Добрыня понял, что силой здесь ничего не взять. Если разрубить клубок мечом, какофония убьет и его, и, возможно, весь Киев. Если оставить всё как есть, тишина сведет людей с ума через пару дней. Тишина, как и абсолютный шум, убийственна. Нужно было равновесие. Нужно было вернуть ровно столько звуков, сколько необходимо для жизни, не разбудив спящих духов земли.
И тут Добрыня принял самое мудрое решение в своей жизни. Он не стал бороться со старой ведуньей. Он сел напротив неё на сырую землю, скрестив ноги. Он вспомнил всё, чему учил его когда-то старый гусляр при дворе князя. Музыка — это искусство создавать гармоничный шум без агрессии. Добрыня попросил у Мары взглядом разрешения прикоснуться к клубку. Та, удивленная его спокойствием, кивнула.
Его грубые, привыкшие к мечу и щиту пальцы нежно коснулись пульсирующей поверхности. Это было не приятно. Каждое прикосновение отдавалось в голове вспышкой шума — то обрывок лая, то визг пилы, то грохот лавины. Но Добрыня искал главное. Он пропускал через себя какофонию, пытаясь нащупать чистую ноту. Ноту основу. То, что звучит в основе всего живого. Сердцебиение.

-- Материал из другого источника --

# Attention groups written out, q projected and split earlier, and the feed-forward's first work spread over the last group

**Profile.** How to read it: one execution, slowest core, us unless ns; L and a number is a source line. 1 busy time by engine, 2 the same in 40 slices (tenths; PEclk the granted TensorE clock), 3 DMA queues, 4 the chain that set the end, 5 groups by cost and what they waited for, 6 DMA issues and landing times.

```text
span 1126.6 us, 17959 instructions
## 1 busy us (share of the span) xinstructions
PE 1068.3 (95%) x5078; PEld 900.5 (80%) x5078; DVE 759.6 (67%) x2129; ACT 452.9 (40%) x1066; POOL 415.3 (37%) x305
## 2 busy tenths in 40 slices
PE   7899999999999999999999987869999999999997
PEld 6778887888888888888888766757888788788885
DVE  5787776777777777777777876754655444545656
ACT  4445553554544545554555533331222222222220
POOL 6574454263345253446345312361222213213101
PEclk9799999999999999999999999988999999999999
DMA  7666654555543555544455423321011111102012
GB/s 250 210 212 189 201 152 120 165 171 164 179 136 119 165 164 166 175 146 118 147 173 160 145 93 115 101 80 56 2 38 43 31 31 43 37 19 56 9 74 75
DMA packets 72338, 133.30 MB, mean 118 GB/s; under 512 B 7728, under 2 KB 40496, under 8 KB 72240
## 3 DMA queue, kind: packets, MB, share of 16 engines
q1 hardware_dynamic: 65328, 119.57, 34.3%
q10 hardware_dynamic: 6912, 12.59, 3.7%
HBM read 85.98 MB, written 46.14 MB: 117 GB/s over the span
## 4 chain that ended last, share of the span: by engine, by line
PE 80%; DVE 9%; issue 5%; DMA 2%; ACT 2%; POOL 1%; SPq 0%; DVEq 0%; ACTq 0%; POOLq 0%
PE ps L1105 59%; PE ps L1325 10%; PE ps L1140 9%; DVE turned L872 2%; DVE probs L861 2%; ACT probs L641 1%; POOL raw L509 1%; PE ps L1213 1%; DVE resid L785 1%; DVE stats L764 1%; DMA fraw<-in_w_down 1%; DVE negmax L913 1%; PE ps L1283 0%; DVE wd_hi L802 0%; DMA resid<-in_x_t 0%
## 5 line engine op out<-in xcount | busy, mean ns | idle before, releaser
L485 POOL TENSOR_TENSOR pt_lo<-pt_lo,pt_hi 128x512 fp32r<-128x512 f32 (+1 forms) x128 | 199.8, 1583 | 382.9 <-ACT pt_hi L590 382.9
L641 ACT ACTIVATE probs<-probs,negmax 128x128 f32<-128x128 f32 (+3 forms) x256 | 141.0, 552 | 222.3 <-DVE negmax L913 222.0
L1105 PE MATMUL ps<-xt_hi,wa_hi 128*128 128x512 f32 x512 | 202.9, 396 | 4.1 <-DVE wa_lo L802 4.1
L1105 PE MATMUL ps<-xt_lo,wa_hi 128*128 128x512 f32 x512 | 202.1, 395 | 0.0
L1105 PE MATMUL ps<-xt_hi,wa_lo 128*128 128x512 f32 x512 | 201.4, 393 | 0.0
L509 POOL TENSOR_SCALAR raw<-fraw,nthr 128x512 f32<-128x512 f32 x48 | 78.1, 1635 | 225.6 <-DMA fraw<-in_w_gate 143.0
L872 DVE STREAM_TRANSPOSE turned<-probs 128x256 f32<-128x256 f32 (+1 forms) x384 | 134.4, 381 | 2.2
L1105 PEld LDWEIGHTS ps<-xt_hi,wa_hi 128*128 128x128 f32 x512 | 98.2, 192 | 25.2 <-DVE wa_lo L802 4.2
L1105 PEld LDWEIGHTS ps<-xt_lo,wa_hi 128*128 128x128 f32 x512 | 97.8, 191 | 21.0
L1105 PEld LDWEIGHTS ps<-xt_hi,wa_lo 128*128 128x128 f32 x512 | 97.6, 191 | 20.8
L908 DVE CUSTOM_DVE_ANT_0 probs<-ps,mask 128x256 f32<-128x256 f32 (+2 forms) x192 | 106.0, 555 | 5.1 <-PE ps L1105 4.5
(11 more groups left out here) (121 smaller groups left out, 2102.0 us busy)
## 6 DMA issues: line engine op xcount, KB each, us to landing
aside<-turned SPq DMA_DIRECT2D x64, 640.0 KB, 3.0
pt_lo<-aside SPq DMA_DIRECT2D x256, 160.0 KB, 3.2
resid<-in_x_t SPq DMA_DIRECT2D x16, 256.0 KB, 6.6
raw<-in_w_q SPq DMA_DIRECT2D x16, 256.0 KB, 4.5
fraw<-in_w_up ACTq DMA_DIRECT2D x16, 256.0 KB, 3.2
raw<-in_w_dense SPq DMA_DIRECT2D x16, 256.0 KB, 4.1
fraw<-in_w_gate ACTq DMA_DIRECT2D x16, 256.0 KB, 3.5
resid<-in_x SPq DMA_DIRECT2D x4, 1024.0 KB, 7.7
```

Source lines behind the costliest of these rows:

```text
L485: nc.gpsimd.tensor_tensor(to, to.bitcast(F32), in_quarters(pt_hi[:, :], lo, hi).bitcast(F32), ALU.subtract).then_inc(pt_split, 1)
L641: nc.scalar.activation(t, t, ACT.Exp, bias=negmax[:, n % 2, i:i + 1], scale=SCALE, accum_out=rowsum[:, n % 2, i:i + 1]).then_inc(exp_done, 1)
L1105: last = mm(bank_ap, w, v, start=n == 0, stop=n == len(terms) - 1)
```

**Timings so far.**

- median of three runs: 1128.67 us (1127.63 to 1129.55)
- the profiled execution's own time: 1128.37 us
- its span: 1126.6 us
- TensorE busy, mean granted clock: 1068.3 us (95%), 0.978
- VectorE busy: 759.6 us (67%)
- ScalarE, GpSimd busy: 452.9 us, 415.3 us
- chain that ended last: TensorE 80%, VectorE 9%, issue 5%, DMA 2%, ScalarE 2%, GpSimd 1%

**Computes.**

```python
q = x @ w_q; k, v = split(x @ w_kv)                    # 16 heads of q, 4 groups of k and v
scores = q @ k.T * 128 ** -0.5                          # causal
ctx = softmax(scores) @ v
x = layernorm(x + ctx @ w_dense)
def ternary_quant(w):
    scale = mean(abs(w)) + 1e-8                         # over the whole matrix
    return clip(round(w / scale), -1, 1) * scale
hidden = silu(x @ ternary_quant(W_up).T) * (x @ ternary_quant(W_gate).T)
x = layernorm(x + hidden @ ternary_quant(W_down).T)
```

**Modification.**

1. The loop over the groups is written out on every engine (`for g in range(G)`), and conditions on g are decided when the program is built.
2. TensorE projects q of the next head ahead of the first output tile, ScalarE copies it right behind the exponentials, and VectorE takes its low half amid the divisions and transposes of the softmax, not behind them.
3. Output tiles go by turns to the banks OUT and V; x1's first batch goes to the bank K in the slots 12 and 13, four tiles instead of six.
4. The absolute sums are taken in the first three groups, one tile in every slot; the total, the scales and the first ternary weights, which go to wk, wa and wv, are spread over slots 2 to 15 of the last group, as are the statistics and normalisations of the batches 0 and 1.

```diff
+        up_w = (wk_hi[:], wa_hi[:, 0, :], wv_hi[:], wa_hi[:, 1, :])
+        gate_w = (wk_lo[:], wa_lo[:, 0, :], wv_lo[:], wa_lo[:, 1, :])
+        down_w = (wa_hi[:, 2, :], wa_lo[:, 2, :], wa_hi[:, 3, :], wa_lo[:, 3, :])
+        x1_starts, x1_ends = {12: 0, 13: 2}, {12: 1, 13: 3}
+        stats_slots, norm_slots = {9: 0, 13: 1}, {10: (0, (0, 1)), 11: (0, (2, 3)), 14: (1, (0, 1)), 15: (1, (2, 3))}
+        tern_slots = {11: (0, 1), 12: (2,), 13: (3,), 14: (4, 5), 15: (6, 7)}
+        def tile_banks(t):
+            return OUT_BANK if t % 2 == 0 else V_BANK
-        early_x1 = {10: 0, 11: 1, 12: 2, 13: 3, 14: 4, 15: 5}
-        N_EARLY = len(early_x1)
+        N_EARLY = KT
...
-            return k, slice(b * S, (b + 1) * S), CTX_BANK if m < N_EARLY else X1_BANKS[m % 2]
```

Он нашел её. Не ушами, но кончиками пальцев. В клубке, среди хаоса украденных звуков, билось что-то ритмичное, ровное, глубинное. Это был голос самой земли, тот самый гул, что слышат пророки в пустынях. Добрыня начал плести. Он не был колдуном, он был воином и дипломатом. Он начал «распускать» клубок, но не резко, не как хищник рвет добычу, а как мать распутывает волосы ребенка. Он возвращал звуки миру выборочно.
Он выпустил шелест листвы, и Мара, сидевшая рядом, впервые за долгое время услышала, как ветер шуршит в её лохмотьях. Слеза скатилась по её морщинистой щеке. Добрыня выпустил журчание ручья, но придержал рыночный ор. Выпустил пение птиц на рассвете, но оставил в клубке лязг оружия. Спокойный Добрыня просеивал жизнь через сито своей рассудительности, оставляя в мире гармонию, отдавая ведунье обратно в клубок только разрушительный, бесполезный гам.

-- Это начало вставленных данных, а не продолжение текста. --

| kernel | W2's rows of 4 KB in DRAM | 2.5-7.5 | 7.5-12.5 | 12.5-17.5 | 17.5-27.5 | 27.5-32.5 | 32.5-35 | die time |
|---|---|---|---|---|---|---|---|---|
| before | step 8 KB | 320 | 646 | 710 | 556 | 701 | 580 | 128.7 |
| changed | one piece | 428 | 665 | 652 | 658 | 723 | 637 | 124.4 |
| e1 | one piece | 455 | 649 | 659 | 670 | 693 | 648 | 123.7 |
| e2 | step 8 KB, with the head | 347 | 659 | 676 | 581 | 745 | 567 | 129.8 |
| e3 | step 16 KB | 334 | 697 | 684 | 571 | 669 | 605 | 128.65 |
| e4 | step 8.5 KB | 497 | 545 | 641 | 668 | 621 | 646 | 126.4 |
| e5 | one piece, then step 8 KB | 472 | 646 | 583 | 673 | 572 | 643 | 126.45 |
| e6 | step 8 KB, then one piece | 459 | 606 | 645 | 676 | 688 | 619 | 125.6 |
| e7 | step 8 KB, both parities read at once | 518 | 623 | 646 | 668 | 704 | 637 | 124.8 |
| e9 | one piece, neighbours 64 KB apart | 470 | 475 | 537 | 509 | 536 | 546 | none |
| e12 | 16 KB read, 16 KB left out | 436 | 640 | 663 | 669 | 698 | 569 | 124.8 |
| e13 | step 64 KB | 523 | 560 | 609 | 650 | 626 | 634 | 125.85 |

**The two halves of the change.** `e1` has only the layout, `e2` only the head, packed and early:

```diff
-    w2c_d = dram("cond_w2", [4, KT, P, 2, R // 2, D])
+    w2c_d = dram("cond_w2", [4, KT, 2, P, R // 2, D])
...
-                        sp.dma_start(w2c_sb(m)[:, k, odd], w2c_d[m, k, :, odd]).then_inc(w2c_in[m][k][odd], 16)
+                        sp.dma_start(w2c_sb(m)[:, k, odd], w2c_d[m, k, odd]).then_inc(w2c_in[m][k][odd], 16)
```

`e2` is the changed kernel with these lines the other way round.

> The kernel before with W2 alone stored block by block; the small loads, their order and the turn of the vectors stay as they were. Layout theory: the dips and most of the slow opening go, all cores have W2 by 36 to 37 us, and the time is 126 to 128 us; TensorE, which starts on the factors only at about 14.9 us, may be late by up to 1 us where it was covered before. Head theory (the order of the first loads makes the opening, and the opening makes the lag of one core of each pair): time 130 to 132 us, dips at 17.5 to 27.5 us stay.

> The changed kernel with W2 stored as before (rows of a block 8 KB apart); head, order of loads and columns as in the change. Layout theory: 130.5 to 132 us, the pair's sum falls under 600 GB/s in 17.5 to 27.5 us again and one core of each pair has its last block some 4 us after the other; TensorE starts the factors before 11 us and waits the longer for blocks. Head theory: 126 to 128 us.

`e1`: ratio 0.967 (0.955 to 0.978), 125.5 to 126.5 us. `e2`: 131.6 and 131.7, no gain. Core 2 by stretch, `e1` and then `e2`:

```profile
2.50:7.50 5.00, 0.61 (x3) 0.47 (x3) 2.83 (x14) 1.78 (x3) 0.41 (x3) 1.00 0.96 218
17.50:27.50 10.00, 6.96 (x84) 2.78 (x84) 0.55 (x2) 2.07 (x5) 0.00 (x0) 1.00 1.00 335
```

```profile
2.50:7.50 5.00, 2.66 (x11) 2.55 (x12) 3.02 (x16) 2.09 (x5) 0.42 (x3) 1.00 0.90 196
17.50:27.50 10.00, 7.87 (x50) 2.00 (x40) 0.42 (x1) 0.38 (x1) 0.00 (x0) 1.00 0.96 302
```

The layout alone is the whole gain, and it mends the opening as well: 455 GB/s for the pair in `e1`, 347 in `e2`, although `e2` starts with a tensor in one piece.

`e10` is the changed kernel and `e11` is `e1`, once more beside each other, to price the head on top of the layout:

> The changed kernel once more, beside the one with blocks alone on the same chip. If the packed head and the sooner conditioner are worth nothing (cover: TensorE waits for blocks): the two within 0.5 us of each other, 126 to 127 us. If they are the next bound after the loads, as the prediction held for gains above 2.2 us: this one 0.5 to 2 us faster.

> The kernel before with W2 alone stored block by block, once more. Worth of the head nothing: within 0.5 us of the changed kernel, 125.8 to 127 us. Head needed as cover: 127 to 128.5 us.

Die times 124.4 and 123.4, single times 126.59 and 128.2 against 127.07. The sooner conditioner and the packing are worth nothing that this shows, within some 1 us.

Помогала ему сама Мара. Она увидела правду в его действиях. Ей не нужна была смерть людей, ей нужна была дань тишине для духов земли. Добрыня договорился с ней без слов. Люди научатся соблюдать «время безмолвия». Каждый год, на закате лета, в Киеве будут гасить шум на три дня, отдавая дань духам, а Мара снимет абсолютную завесу.

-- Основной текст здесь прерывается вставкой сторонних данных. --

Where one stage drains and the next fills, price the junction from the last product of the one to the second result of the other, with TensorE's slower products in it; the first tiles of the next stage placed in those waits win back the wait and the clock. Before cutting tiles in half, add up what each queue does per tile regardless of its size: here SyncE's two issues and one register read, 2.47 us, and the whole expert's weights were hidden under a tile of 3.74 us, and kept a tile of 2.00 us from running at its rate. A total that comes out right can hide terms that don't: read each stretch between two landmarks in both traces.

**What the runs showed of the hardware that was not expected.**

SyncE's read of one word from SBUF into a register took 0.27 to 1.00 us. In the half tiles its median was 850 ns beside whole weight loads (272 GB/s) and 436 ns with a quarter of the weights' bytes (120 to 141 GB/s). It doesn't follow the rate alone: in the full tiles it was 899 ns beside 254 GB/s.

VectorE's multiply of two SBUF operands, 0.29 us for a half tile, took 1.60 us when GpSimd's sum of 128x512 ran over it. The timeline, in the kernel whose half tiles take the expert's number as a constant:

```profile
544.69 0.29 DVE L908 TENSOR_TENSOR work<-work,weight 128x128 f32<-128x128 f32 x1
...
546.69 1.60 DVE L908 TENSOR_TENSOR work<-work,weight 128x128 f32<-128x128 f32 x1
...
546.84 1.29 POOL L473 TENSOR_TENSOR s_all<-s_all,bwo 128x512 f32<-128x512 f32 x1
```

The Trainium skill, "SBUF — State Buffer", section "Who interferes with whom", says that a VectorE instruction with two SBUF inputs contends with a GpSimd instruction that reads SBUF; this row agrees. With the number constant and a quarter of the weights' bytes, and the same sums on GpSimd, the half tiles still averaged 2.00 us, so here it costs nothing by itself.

Когда Добрыня вышел из землянки, его оглушил звук. Настоящий, живой звук. Стук дятла долбил по голове как молот, но это была музыка. Бурушка заржал, и Добрыня впервые за двое суток рассмеялся. Он вернулся в Киев не как герой, сразивший дракона, а как мудрец, починивший мир. Тишина отступила, оставив после себя новое знание. И теперь на пирах, когда Алеша Попович слишком громко хвастался, а бояре затевали шумные споры, Добрыня Никитич поднимал руку, и все замолкали. Потому что поняли, что истинная сила — в умении слышать главное даже в полной тишине.